The committee started out by asking me two questions about someone who wasn’t in the meeting. I thought this strange, but decided to answer. The questioning continued and I thought all in all it was going rather well. At one point someone asked me something I didn’t know, so I simply said, “I don’t know.” I figured honesty was better than BSing my way through a non-answer.

When they called me back into the room I was shocked to find out that they were not going to offer me candidacy. They considered me inauthentic, poetical and seething with an undercurrent of anger. I looked around the room, not sure who in the room they might be talking about.

The odd thing about these declarations was the fact that only two people out of ten at the table were looking at me while they were being read.

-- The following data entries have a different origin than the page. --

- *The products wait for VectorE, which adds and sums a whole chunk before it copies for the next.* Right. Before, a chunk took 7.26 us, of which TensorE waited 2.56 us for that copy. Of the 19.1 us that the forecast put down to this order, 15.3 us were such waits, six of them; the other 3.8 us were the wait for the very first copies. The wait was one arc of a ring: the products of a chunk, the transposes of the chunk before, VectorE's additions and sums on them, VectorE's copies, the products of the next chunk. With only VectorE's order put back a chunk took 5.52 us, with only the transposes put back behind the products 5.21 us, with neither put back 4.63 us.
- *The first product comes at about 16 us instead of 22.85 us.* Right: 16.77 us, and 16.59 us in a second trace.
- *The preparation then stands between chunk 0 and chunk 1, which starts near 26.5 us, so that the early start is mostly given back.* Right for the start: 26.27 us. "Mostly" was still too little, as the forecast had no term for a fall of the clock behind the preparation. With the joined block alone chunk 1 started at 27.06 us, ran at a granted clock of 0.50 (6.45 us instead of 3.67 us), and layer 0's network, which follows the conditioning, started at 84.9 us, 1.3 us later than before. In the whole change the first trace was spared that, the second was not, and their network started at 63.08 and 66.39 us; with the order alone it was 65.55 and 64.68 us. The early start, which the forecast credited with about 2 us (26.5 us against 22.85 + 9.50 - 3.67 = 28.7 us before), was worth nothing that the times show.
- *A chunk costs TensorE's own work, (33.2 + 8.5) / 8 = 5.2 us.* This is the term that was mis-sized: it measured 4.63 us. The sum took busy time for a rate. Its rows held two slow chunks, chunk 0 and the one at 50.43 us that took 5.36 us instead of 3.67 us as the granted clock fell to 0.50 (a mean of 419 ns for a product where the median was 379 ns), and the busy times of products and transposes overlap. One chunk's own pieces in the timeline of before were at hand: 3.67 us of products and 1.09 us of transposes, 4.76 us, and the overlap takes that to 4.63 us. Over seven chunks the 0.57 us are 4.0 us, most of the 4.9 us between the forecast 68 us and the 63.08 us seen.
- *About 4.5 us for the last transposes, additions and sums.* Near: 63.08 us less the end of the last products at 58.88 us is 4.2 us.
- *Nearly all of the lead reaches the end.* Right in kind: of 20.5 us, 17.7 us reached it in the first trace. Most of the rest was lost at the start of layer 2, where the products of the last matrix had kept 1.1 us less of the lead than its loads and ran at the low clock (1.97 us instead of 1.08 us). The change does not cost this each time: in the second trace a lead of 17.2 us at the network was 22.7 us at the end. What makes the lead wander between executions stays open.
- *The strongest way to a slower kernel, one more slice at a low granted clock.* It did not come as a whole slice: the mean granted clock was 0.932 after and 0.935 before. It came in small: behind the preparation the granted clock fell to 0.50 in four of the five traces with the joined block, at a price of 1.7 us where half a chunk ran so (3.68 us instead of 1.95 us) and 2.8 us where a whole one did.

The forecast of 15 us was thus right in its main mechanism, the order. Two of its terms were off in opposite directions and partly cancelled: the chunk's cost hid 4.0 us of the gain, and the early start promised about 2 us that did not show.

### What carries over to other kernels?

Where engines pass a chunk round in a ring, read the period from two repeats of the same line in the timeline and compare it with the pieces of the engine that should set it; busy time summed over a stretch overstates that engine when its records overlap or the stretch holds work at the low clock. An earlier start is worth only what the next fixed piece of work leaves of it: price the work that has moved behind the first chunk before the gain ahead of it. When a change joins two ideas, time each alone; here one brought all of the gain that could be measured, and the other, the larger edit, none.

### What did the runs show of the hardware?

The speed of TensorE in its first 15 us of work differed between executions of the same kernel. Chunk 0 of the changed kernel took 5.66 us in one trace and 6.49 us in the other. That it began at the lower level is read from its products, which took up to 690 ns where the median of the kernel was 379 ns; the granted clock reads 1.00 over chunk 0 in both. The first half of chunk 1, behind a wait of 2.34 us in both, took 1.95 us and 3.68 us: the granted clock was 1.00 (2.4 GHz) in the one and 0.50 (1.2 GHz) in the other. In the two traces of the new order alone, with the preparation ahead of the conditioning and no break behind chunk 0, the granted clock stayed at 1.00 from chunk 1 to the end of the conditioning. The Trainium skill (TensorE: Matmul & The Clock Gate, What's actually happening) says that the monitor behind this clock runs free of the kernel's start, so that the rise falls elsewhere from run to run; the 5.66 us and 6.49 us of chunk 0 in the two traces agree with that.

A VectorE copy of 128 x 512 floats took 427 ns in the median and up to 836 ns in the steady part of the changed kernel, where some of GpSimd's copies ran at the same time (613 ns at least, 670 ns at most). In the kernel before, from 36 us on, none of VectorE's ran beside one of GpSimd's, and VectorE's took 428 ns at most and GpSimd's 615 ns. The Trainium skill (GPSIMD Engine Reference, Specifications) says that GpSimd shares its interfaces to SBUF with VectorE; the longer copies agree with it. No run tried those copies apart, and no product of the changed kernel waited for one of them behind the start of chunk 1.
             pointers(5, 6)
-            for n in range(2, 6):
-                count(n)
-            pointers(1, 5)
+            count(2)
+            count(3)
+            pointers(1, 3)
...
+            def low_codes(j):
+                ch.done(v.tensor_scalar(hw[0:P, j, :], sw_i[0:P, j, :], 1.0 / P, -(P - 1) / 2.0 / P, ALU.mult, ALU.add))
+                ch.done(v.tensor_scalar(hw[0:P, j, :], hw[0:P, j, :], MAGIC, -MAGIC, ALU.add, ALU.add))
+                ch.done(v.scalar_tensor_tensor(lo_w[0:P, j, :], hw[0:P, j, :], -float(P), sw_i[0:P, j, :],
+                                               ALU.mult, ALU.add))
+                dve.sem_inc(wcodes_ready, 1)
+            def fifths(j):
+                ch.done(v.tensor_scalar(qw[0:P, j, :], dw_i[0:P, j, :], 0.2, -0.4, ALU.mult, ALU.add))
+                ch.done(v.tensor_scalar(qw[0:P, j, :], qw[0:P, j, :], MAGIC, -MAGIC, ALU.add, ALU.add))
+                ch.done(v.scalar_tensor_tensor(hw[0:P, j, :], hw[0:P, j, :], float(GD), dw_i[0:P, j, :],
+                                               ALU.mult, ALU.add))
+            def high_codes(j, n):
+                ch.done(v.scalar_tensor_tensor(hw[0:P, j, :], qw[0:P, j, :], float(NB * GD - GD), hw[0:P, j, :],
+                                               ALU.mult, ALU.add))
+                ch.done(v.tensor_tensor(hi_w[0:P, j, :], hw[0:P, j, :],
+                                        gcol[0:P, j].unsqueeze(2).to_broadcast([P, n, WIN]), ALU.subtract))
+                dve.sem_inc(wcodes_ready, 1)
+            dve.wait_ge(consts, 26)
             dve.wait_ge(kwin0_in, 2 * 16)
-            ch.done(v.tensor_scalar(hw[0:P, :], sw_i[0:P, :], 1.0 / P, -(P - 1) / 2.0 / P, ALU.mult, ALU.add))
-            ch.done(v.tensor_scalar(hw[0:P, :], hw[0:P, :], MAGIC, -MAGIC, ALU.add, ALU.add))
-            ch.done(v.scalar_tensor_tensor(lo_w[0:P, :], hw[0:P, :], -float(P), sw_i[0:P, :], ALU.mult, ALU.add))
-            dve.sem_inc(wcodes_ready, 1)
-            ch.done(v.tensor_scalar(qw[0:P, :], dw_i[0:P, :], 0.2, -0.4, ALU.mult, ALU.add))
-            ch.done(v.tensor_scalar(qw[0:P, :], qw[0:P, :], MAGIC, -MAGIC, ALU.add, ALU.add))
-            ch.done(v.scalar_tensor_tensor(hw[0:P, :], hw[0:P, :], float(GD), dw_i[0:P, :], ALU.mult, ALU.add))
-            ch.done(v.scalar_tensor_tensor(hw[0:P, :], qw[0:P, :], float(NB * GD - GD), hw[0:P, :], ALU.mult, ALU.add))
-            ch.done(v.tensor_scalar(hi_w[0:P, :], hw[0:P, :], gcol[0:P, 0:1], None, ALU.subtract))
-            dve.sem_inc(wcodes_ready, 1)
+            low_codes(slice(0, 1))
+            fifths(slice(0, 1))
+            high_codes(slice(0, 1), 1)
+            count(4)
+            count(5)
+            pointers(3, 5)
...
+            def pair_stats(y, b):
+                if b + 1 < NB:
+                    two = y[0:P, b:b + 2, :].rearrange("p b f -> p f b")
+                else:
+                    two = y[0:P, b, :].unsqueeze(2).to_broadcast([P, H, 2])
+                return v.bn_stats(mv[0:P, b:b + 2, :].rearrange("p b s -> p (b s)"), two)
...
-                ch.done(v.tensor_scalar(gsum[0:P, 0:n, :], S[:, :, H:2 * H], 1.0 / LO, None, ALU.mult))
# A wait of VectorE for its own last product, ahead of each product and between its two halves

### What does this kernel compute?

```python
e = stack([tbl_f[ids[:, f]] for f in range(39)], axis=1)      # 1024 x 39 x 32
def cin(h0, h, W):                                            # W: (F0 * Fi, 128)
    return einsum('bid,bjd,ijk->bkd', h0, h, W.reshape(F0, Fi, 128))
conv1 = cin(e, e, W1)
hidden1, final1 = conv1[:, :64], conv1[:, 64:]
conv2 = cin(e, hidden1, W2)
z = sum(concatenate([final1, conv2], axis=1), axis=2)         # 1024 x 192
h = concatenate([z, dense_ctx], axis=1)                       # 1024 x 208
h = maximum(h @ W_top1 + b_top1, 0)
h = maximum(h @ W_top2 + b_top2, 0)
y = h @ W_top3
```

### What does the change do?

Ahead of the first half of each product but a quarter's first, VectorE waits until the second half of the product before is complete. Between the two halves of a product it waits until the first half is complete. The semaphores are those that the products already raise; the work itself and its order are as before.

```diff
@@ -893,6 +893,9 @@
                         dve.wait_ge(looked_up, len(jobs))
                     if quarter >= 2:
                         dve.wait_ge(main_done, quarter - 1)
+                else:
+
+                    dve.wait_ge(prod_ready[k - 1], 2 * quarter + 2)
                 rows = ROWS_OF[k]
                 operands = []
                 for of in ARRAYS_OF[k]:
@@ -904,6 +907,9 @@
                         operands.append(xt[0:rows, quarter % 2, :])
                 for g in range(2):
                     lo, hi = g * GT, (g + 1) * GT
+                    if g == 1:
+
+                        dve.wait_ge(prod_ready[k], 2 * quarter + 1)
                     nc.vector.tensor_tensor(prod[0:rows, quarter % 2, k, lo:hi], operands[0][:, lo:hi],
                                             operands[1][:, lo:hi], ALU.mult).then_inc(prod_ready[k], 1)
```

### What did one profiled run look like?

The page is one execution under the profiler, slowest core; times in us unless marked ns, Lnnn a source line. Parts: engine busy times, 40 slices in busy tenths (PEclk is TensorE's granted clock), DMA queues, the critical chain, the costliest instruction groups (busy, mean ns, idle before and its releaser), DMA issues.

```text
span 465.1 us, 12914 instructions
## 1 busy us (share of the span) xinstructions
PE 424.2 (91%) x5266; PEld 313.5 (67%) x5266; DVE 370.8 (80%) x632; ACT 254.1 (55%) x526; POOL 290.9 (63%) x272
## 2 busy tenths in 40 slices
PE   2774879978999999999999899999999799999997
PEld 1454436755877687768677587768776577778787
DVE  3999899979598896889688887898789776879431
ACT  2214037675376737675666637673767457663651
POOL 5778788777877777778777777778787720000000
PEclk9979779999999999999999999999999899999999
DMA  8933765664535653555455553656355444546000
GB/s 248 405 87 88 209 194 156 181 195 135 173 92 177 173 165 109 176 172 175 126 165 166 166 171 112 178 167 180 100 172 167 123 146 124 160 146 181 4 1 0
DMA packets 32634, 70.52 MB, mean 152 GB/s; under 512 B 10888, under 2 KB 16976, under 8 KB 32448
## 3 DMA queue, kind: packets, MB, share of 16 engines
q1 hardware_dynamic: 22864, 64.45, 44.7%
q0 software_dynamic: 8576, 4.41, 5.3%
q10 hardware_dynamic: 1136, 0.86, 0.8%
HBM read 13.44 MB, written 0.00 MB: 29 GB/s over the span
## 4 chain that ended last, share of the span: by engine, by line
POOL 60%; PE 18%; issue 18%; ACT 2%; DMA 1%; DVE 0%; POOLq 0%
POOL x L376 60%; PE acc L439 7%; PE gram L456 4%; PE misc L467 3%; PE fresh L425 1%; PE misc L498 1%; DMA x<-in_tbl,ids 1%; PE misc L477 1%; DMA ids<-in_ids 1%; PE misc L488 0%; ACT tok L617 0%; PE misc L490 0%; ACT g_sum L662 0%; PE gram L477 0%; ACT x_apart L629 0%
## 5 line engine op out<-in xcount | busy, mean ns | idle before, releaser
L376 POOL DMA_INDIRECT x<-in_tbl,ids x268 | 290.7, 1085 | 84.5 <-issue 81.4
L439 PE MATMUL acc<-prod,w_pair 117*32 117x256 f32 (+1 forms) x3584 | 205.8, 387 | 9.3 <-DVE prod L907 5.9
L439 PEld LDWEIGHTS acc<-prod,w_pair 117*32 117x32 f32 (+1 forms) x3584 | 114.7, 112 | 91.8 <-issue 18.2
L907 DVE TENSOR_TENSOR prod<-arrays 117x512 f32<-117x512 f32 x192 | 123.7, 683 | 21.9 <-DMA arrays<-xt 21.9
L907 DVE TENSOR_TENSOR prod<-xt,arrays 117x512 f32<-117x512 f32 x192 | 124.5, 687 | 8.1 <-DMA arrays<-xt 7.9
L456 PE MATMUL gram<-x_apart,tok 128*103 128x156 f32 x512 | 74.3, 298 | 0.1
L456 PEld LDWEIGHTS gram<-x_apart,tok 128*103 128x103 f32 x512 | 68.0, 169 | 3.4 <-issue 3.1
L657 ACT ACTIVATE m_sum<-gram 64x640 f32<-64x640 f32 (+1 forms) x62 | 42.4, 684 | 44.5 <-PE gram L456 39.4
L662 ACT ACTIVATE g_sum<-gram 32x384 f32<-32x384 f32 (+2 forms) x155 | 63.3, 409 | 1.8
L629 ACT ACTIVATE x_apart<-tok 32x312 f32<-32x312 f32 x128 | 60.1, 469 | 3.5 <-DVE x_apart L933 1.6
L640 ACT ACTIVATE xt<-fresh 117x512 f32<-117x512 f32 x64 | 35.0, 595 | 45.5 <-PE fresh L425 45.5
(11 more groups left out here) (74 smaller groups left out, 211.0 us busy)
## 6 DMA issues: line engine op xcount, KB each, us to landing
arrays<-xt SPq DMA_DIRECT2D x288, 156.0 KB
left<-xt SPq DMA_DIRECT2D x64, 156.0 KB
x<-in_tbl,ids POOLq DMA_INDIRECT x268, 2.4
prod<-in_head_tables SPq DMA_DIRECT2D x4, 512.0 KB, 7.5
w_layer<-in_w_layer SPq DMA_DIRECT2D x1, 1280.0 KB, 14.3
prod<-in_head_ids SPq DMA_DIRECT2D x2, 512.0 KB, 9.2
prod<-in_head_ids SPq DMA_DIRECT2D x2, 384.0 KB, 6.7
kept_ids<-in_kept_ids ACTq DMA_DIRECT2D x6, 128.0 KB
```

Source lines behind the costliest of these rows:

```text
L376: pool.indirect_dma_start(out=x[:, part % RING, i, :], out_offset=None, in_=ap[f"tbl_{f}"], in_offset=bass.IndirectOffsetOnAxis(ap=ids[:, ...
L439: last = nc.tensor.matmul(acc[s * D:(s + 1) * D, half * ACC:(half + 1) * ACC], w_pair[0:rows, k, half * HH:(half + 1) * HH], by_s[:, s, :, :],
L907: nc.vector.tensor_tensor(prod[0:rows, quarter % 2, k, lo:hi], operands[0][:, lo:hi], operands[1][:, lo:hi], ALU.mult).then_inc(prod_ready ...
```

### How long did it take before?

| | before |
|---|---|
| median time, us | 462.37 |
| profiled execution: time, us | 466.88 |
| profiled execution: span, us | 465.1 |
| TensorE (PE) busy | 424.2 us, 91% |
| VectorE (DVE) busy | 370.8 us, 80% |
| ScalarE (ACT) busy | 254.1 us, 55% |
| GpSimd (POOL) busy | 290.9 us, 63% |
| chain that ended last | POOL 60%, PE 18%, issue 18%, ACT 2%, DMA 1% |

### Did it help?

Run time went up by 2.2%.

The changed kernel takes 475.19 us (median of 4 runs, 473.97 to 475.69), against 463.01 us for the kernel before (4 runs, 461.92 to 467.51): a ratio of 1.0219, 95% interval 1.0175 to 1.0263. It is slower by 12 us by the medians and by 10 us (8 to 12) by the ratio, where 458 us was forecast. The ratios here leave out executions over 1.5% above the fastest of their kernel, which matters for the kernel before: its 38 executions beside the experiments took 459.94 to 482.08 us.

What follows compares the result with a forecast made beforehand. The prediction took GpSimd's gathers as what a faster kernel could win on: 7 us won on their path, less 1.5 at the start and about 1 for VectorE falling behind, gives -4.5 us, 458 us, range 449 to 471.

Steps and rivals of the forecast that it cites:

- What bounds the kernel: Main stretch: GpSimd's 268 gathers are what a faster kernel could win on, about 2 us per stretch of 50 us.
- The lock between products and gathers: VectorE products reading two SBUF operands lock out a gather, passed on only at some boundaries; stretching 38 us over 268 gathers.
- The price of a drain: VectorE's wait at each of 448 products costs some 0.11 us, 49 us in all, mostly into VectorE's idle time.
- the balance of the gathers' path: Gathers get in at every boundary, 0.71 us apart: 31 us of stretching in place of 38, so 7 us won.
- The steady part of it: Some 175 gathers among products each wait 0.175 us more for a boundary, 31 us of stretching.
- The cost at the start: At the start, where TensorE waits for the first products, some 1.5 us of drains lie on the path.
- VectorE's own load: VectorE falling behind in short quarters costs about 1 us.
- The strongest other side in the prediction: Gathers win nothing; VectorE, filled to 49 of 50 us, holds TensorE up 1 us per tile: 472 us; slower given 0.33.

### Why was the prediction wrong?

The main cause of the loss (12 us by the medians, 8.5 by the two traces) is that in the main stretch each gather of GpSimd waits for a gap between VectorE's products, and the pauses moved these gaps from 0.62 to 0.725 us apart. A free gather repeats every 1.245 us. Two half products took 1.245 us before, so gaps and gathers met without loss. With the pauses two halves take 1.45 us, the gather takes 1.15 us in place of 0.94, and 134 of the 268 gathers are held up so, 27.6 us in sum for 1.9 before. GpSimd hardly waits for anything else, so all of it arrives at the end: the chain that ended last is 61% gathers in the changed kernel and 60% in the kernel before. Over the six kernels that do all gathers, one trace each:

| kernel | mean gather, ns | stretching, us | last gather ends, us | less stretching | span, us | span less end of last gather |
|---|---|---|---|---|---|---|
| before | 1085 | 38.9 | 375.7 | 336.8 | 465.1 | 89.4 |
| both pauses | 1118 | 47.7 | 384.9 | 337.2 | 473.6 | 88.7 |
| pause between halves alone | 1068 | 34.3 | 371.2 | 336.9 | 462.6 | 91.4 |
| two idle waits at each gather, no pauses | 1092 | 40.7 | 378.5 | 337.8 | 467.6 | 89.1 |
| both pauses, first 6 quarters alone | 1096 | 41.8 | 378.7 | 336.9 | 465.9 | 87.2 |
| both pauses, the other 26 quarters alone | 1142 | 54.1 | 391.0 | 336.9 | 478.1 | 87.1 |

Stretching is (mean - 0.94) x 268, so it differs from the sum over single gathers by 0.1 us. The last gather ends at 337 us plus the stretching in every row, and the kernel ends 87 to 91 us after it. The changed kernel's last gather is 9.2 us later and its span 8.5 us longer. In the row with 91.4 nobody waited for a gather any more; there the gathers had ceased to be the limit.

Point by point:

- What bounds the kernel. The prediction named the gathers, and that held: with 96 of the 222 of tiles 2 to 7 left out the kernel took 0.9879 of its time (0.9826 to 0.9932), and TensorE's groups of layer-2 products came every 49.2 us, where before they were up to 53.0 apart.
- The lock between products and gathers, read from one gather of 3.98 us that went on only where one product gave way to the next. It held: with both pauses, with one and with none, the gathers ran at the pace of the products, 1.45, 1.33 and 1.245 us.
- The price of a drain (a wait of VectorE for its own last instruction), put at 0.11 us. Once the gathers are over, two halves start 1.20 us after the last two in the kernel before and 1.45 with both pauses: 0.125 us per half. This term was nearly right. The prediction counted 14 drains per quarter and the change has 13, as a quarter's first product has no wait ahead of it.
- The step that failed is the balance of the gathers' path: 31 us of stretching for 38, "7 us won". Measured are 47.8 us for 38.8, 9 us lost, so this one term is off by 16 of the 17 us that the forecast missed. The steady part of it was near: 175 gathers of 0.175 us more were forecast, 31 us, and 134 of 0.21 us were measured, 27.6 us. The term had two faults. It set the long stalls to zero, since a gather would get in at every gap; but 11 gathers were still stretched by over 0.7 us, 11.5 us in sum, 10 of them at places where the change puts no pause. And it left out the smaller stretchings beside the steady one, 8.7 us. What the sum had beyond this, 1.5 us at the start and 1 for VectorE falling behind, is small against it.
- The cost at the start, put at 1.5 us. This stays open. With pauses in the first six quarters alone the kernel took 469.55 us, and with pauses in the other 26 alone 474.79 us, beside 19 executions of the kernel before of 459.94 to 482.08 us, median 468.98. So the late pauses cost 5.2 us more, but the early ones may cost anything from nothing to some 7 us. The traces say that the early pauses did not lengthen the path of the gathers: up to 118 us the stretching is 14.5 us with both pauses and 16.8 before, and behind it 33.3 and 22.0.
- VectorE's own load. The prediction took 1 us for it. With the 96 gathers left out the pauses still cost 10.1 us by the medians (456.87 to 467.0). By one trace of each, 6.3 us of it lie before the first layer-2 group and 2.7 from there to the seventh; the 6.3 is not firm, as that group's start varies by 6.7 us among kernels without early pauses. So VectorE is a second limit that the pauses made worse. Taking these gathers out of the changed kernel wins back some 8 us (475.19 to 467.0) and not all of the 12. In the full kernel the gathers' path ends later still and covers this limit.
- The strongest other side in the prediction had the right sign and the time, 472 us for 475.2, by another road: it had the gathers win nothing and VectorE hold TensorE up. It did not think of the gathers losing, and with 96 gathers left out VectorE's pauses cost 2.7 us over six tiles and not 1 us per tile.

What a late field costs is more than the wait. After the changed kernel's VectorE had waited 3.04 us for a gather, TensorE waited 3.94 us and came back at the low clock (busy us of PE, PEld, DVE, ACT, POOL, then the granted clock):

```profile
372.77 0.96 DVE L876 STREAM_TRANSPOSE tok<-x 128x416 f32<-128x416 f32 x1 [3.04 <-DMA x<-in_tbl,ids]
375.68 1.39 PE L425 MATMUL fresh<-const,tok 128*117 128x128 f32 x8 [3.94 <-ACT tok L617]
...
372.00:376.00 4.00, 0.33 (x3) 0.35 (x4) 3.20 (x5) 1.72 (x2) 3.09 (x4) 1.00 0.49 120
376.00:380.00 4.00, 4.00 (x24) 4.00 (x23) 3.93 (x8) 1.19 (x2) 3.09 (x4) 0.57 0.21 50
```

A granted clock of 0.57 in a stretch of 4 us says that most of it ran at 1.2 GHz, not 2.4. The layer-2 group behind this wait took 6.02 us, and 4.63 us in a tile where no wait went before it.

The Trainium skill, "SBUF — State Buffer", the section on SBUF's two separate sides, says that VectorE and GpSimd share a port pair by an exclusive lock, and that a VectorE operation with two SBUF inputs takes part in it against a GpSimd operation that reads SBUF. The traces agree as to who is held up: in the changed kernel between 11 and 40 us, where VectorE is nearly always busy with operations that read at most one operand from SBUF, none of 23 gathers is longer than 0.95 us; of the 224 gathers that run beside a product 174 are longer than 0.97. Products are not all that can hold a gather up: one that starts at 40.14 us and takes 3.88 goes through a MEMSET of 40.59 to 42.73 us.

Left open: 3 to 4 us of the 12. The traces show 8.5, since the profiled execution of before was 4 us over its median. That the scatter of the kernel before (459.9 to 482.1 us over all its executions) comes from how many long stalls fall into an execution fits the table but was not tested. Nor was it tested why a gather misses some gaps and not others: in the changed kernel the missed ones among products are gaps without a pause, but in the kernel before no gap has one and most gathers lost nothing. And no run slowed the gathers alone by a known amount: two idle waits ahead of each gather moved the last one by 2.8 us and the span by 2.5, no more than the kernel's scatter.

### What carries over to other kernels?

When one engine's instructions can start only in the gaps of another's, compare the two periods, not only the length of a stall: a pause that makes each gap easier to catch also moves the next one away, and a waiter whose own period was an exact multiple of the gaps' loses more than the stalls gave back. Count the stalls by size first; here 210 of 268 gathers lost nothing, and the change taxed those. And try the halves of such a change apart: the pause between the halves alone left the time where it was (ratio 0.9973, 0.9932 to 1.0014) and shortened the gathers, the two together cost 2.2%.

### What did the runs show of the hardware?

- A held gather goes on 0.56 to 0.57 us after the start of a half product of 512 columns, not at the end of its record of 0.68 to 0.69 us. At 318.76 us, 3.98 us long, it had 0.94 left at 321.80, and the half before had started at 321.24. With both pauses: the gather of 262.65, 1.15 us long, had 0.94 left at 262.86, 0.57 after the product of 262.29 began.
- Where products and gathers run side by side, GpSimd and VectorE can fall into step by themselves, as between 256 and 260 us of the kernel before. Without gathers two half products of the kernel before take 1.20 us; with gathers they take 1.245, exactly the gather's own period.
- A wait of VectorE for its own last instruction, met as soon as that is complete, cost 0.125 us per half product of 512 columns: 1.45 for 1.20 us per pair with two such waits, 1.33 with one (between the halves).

The man who was reading them to me, he was looking at me, and a young black woman two seats from my left was able to make contact with me from time to time. The others sat with their eyes cast into their laps. They honestly seemed ashamed.

When the meeting was over I walked around and shook each person’s hand. I thanked the two who had been able to look me in the eyes for being able to do that, and yes, I thanked them loud enough for the others to hear.

The upshot of all this is much to my surprise the Regional Subcommittee on Candidacy had handed me a fortunate blessing in disguise. “Could be good news, could be bad news.” And like Jacob in the Hebrew Bible lesson this morning, I have wrestled with men, I have wrestled with God, I have wrestled with Satan, also known as my shadow self, and in the process I have been mightily blessed.

They recommended a year’s worth of counseling and told me that I needed to get an authentic view of the UUA since, obviously my view had been tainted by – and these are their words – by being paid more than over half the members of the RSCC had ever been paid and by serving the third largest congregation in our region – a congregation larger than most of them had ever served.

My mother told me that when God closes a door he opens a window. My mom had a tendency to get those sayings confused. But I knew what she meant. The window that’s been opened for me will be gently stepped through rather than jumped out of.

It is a privilege to serve this congregation as your shepherd and it looks very much like I will return to more familiar pastures where the majority of the sheep look to the great Shepherd. And, you know what, that’s just fine by me.